I expressed gratitude to Archbishop Takami for bringing this priceless relic to St. Patrick’s Cathedral, a piece of art that spoke truth more eloquently than all the magnificent works in marble, gold and stained glass gathered there. I apologized, too, for my fellow American Catholics present who were unable or who refused to recognize the significance of this visitation. Just as the horrible reality of nuclear weapons is largely ignored or denied by American Christians, this sculpture of Mary was shunted aside as if it were an embarrassment, unexplained and unmentioned from the pulpit. I offered regret that there was no repentance or regret for the sins of the atomic bombings of Japan expressed in the penitential rite of the Mass.
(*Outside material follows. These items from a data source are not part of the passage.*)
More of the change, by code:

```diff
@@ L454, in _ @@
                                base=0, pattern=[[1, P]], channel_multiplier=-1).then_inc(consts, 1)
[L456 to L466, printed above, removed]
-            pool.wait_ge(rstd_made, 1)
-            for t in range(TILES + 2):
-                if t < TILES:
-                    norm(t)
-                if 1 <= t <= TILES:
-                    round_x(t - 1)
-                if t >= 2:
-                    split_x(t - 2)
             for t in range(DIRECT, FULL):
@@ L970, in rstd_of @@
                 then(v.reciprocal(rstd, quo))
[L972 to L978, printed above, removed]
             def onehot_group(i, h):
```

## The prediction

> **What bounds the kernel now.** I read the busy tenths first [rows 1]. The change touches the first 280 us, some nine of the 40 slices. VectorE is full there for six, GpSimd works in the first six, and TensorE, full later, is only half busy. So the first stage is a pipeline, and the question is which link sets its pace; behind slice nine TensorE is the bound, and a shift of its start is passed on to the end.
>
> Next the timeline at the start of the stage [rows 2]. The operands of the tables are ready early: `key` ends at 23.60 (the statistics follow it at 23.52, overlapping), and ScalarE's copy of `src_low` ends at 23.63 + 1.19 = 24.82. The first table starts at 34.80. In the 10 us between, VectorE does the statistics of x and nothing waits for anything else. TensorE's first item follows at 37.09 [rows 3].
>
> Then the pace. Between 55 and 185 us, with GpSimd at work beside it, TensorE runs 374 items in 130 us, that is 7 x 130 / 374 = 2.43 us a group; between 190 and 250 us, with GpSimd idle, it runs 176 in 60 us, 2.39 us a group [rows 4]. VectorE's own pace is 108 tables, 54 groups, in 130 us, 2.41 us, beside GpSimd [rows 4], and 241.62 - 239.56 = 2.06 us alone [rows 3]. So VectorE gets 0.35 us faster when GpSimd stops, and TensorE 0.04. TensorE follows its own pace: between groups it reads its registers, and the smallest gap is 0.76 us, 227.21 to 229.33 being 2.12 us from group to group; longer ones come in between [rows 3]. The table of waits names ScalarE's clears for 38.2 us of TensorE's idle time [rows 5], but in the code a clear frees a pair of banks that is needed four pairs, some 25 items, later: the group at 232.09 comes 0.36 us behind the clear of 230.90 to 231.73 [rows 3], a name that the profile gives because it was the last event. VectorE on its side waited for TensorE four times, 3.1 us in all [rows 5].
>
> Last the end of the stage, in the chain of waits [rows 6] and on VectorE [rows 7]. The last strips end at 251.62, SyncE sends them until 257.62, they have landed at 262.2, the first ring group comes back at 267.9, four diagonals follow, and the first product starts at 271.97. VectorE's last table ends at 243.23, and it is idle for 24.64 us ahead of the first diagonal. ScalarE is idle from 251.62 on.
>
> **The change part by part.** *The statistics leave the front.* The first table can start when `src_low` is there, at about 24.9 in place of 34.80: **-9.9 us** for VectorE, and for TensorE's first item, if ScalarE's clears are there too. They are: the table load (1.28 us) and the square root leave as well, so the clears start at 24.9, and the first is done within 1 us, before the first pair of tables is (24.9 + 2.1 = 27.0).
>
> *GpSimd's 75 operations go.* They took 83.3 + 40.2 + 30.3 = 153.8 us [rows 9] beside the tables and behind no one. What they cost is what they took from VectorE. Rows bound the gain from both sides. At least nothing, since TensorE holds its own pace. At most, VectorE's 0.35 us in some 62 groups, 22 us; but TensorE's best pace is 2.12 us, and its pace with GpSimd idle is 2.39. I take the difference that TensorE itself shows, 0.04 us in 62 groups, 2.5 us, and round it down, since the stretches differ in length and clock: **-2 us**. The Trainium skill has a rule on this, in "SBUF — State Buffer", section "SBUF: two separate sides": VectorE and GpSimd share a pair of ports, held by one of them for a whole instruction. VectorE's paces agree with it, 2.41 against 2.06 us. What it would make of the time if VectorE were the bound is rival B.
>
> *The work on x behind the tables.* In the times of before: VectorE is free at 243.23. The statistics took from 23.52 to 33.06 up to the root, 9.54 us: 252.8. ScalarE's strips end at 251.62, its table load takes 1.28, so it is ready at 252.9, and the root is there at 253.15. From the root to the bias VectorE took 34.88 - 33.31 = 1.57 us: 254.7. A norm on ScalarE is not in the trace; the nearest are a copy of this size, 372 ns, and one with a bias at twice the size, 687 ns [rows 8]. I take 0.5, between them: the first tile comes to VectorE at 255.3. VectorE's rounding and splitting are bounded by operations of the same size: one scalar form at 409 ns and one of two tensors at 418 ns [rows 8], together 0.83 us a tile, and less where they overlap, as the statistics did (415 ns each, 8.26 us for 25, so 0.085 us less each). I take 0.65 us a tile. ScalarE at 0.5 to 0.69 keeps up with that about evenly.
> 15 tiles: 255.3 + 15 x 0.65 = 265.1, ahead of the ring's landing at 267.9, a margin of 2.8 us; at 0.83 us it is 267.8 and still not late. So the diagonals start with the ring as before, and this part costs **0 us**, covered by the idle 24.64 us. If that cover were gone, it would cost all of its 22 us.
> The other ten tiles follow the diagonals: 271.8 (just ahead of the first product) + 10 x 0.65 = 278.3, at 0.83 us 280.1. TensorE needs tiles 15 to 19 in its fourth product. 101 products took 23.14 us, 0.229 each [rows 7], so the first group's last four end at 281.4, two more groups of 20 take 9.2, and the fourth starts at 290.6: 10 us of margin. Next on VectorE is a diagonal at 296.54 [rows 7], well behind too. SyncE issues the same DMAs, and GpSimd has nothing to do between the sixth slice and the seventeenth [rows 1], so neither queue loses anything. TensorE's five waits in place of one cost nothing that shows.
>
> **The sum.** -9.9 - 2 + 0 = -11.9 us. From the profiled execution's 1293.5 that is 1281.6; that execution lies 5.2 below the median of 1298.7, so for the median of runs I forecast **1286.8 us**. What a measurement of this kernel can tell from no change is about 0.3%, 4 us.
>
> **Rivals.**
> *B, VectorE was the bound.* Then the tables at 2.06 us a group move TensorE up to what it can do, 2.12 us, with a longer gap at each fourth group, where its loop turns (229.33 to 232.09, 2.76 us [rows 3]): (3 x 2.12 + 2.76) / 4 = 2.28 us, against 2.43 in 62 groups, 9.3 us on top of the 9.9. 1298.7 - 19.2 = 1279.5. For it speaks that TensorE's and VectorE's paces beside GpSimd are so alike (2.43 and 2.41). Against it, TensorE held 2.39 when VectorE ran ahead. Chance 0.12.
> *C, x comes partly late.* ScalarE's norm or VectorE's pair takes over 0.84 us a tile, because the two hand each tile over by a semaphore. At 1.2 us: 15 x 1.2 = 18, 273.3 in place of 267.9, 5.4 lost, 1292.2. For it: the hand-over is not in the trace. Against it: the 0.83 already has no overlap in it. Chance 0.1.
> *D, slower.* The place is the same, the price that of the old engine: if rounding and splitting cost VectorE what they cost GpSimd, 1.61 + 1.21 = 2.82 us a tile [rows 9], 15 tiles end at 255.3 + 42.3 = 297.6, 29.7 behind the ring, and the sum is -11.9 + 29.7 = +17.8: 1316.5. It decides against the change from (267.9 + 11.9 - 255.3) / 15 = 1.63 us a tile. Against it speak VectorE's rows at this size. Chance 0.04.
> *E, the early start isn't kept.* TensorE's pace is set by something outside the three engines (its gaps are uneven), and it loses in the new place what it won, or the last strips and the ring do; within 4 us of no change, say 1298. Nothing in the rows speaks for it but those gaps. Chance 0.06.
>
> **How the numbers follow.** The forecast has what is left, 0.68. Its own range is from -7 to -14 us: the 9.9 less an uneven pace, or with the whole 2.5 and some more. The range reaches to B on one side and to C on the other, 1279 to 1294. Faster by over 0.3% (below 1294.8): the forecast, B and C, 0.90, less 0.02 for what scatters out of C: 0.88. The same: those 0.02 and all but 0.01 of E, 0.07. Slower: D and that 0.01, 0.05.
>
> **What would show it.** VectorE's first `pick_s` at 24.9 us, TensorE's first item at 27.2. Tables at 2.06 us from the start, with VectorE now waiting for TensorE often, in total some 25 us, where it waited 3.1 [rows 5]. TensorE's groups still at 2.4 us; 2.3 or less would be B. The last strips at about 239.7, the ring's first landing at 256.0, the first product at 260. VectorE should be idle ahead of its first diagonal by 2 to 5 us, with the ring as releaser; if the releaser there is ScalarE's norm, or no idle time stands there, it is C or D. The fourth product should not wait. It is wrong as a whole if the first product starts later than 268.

I apologized for prayers of thanksgiving for the failure of a bomb to detonate in Time Square, offered without prayers asking for forgiveness for our own bombs successfully exploded over Nagasaki and Hiroshima in 1945 and without repentance for our own bombs successfully detonated each day, now, in Iraq, Afghanistan and Pakistan.
John Schuchardt told the media how Bishop Sullivan shook his hand while recessing from the altar after Mass. “You must speak about the atomic bombed Mother of God,” John implored the bishop. “It’s not my job,” was the bishop’s retort. “You have betrayed Christ today,” John told him, calling to mind the Gospel proclaimed that morning, “this because he gave a sermon about love with no mention at all of Urakami Cathedral or the nuclear holocausts.”

In her January 1967 column, “In Peace Is My Bitterness Most Bitter,” Dorothy Day wrote of Cardinal Spellman and other bishops who supported the war in Vietnam (“going against even the Pope”) recognizing, as Jesus said would be the case, “our worst enemies are those of our own household.” Martha told me later that Bishop Sullivan heads the “Dorothy Day Guild,” whose purpose “is to spread the word of her life, work, and sanctity; to identify the growing devotion to Dorothy Day by Catholics and non-Catholics; and to document her ability to intercede for people in need of God’s healing mercy and assistance.” May Dorothy intercede for Bishop Sullivan to know the truth that working to stop nuclear weapons is his job and intercede for each of us to know that it is ours. In this column, too, Dorothy referred to the same commandment from the Gospel according to John; love one another as I have loved you. “A hard saying,” Dorothy admitted. “Love is indeed ‘a harsh and dreadful thing’ to ask of us, of each one of us, but it is the only answer.”